_Dataset content_
┄┄┄┄┄┄┄┄┄┄┄┄┄┄┄┄┄┄┄┄
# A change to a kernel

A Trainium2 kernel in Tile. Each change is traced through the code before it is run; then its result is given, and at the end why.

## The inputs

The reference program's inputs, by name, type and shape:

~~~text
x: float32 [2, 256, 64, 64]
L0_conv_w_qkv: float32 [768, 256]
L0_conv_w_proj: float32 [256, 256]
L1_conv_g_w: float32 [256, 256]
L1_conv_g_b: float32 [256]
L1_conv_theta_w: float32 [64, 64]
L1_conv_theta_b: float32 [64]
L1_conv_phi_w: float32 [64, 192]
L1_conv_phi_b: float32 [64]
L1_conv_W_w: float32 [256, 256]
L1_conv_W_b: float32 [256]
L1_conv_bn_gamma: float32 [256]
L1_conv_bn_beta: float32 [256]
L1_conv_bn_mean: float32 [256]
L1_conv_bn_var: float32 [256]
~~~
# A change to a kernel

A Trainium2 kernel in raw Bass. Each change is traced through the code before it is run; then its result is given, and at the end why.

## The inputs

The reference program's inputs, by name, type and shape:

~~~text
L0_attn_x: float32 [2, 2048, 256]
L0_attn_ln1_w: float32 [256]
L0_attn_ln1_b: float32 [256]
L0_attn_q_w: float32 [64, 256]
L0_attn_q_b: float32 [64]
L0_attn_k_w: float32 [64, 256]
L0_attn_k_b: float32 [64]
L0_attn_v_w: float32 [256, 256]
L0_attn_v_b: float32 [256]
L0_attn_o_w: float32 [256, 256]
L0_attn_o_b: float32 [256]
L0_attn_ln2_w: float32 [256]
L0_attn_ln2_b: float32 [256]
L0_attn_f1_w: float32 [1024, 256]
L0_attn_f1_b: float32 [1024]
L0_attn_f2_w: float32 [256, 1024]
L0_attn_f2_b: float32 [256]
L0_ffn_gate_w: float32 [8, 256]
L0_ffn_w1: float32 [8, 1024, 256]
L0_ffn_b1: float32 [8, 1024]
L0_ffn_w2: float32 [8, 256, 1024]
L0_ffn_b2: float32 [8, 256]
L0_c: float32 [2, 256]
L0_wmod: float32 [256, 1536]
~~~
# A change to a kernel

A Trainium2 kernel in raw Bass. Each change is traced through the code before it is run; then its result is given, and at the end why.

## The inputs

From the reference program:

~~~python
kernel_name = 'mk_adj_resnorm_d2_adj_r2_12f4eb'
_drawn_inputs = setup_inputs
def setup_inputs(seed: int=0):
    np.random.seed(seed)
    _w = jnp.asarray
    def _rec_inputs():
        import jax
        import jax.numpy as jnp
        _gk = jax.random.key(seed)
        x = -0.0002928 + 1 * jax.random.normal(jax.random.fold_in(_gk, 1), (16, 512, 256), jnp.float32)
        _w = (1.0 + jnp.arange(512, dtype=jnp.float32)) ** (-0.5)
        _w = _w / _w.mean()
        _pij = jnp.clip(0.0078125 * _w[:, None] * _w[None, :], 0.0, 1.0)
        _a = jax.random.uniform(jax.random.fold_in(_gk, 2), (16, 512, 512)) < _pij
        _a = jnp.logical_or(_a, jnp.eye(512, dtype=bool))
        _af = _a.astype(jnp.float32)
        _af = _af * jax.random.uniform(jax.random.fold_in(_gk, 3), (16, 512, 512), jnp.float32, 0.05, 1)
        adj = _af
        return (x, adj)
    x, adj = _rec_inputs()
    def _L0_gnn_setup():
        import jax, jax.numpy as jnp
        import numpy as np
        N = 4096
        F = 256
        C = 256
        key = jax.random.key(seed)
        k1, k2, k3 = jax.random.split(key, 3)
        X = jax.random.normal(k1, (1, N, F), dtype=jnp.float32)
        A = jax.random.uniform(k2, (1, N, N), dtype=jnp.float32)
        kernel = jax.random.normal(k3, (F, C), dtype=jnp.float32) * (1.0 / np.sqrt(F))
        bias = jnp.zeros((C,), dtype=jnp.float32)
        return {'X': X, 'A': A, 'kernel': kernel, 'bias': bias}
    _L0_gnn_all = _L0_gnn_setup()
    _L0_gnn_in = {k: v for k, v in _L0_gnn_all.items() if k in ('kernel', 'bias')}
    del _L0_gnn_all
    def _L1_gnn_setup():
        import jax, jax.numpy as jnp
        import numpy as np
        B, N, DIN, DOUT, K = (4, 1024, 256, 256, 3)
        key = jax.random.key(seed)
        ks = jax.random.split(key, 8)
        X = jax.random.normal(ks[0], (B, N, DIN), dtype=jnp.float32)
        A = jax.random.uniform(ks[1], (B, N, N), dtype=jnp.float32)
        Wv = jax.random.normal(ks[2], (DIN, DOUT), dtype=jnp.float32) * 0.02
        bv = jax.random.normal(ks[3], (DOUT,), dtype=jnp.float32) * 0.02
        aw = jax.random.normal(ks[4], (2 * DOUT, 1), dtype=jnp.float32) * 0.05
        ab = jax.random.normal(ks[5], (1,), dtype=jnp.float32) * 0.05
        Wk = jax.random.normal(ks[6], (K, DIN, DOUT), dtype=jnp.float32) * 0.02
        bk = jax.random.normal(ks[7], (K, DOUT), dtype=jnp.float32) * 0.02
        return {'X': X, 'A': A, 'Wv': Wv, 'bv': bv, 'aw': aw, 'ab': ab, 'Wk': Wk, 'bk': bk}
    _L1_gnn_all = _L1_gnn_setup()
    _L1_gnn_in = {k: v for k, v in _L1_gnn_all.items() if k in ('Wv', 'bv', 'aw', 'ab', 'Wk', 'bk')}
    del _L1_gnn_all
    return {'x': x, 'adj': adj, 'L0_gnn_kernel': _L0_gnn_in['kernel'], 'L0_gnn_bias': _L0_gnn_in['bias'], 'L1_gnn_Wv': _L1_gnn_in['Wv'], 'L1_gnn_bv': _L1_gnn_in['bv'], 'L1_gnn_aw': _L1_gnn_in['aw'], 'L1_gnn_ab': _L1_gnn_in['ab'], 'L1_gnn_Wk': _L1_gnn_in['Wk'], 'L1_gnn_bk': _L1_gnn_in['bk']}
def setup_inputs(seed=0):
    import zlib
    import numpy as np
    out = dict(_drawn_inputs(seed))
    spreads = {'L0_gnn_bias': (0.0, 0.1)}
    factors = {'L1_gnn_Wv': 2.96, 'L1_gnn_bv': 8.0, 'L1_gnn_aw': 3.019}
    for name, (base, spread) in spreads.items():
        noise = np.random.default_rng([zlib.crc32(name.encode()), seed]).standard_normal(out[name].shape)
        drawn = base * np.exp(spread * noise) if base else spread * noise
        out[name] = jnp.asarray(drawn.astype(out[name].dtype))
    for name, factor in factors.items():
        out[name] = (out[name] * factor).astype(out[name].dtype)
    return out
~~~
┄┄┄┄┄┄┄┄┄┄┄┄┄┄┄┄┄┄┄┄
_Work required_
Copy the data above exactly. Every line must be included.

_Written response_
# A change to a kernel

A Trainium2 kernel in Tile. Each change is traced through the code before it is run; then its result is given, and at the end why.

## The inputs

The reference program's inputs, by name, type and shape:

~~~text
x: float32 [2, 256, 64, 64]
L0_conv_w_qkv: float32 [768, 256]
L0_conv_w_proj: float32 [256, 256]
L1_conv_g_w: float32 [256, 256]
L1_conv_g_b: float32 [256]
L1_conv_theta_w: float32 [64, 64]
L1_conv_theta_b: float32 [64]
L1_conv_phi_w: float32 [64, 192]
L1_conv_phi_b: float32 [64]
L1_conv_W_w: float32 [256, 256]
L1_conv_W_b: float32 [256]
L1_conv_bn_gamma: float32 [256]
L1_conv_bn_beta: float32 [256]
L1_conv_bn_mean: float32 [256]
L1_conv_bn_var: float32 [256]
~~~
# A change to a kernel

A Trainium2 kernel in raw Bass. Each change is traced through the code before it is run; then its result is given, and at the end why.

## The inputs

The reference program's inputs, by name, type and shape:

~~~text
L0_attn_x: float32 [2, 2048, 256]
L0_attn_ln1_w: float32 [256]
L0_attn_ln1_b: float32 [256]
L0_attn_q_w: float32 [64, 256]
L0_attn_q_b: float32 [64]
L0_attn_k_w: float32 [64, 256]
L0_attn_k_b: float32 [64]
L0_attn_v_w: float32 [256, 256]
L0_attn_v_b: float32 [256]
L0_attn_o_w: float32 [256, 256]
L0_attn_o_b: float32 [256]
L0_attn_ln2_w: float32 [256]
L0_attn_ln2_b: float32 [256]
L0_attn_f1_w: float32 [1024, 256]
L0_attn_f1_b: float32 [1024]
L0_attn_f2_w: float32 [256, 1024]
L0_attn_f2_b: float32 [256]
L0_ffn_gate_w: float32 [8, 256]
L0_ffn_w1: float32 [8, 1024, 256]
L0_ffn_b1: float32 [8, 1024]
L0_ffn_w2: float32 [8, 256, 1024]
L0_ffn_b2: float32 [8, 256]
L0_c: float32 [2, 256]
L0_wmod: float32 [256, 1536]
~~~
# A change to a kernel

A Trainium2 kernel in raw Bass. Each change is traced through the code before it is run; then its result is given, and at the end why.

## The inputs

From the reference program:

~~~python
kernel_name = 'mk_adj_resnorm_d2_adj_r2_12f4eb'
_drawn_inputs = setup_inputs
def setup_inputs(seed: int=0):
    np.random.seed(seed)
    _w = jnp.asarray
    def _rec_inputs():
        import jax
        import jax.numpy as jnp
        _gk = jax.random.key(seed)
        x = -0.0002928 + 1 * jax.random.normal(jax.random.fold_in(_gk, 1), (16, 512, 256), jnp.float32)
        _w = (1.0 + jnp.arange(512, dtype=jnp.float32)) ** (-0.5)
        _w = _w / _w.mean()
        _pij = jnp.clip(0.0078125 * _w[:, None] * _w[None, :], 0.0, 1.0)
        _a = jax.random.uniform(jax.random.fold_in(_gk, 2), (16, 512, 512)) < _pij
        _a = jnp.logical_or(_a, jnp.eye(512, dtype=bool))
        _af = _a.astype(jnp.float32)
        _af = _af * jax.random.uniform(jax.random.fold_in(_gk, 3), (16, 512, 512), jnp.float32, 0.05, 1)
        adj = _af
        return (x, adj)
    x, adj = _rec_inputs()
    def _L0_gnn_setup():
        import jax, jax.numpy as jnp
        import numpy as np
        N = 4096
        F = 256
        C = 256
        key = jax.random.key(seed)
        k1, k2, k3 = jax.random.split(key, 3)
        X = jax.random.normal(k1, (1, N, F), dtype=jnp.float32)
        A = jax.random.uniform(k2, (1, N, N), dtype=jnp.float32)
        kernel = jax.random.normal(k3, (F, C), dtype=jnp.float32) * (1.0 / np.sqrt(F))
        bias = jnp.zeros((C,), dtype=jnp.float32)
        return {'X': X, 'A': A, 'kernel': kernel, 'bias': bias}
    _L0_gnn_all = _L0_gnn_setup()
    _L0_gnn_in = {k: v for k, v in _L0_gnn_all.items() if k in ('kernel', 'bias')}
    del _L0_gnn_all
    def _L1_gnn_setup():
        import jax, jax.numpy as jnp
        import numpy as np
        B, N, DIN, DOUT, K = (4, 1024, 256, 256, 3)
        key = jax.random.key(seed)
        ks = jax.random.split(key, 8)
        X = jax.random.normal(ks[0], (B, N, DIN), dtype=jnp.float32)
        A = jax.random.uniform(ks[1], (B, N, N), dtype=jnp.float32)
        Wv = jax.random.normal(ks[2], (DIN, DOUT), dtype=jnp.float32) * 0.02
        bv = jax.random.normal(ks[3], (DOUT,), dtype=jnp.float32) * 0.02
        aw = jax.random.normal(ks[4], (2 * DOUT, 1), dtype=jnp.float32) * 0.05
        ab = jax.random.normal(ks[5], (1,), dtype=jnp.float32) * 0.05
        Wk = jax.random.normal(ks[6], (K, DIN, DOUT), dtype=jnp.float32) * 0.02
        bk = jax.random.normal(ks[7], (K, DOUT), dtype=jnp.float32) * 0.02
        return {'X': X, 'A': A, 'Wv': Wv, 'bv': bv, 'aw': aw, 'ab': ab, 'Wk': Wk, 'bk': bk}
    _L1_gnn_all = _L1_gnn_setup()
    _L1_gnn_in = {k: v for k, v in _L1_gnn_all.items() if k in ('Wv', 'bv', 'aw', 'ab', 'Wk', 'bk')}
    del _L1_gnn_all
    return {'x': x, 'adj': adj, 'L0_gnn_kernel': _L0_gnn_in['kernel'], 'L0_gnn_bias': _L0_gnn_in['bias'], 'L1_gnn_Wv': _L1_gnn_in['Wv'], 'L1_gnn_bv': _L1_gnn_in['bv'], 'L1_gnn_aw': _L1_gnn_in['aw'], 'L1_gnn_ab': _L1_gnn_in['ab'], 'L1_gnn_Wk': _L1_gnn_in['Wk'], 'L1_gnn_bk': _L1_gnn_in['bk']}
def setup_inputs(seed=0):
    import zlib
    import numpy as np
    out = dict(_drawn_inputs(seed))
    spreads = {'L0_gnn_bias': (0.0, 0.1)}
    factors = {'L1_gnn_Wv': 2.96, 'L1_gnn_bv': 8.0, 'L1_gnn_aw': 3.019}
    for name, (base, spread) in spreads.items():
        noise = np.random.default_rng([zlib.crc32(name.encode()), seed]).standard_normal(out[name].shape)
        drawn = base * np.exp(spread * noise) if base else spread * noise
        out[name] = jnp.asarray(drawn.astype(out[name].dtype))
    for name, factor in factors.items():
        out[name] = (out[name] * factor).astype(out[name].dtype)
    return out
~~~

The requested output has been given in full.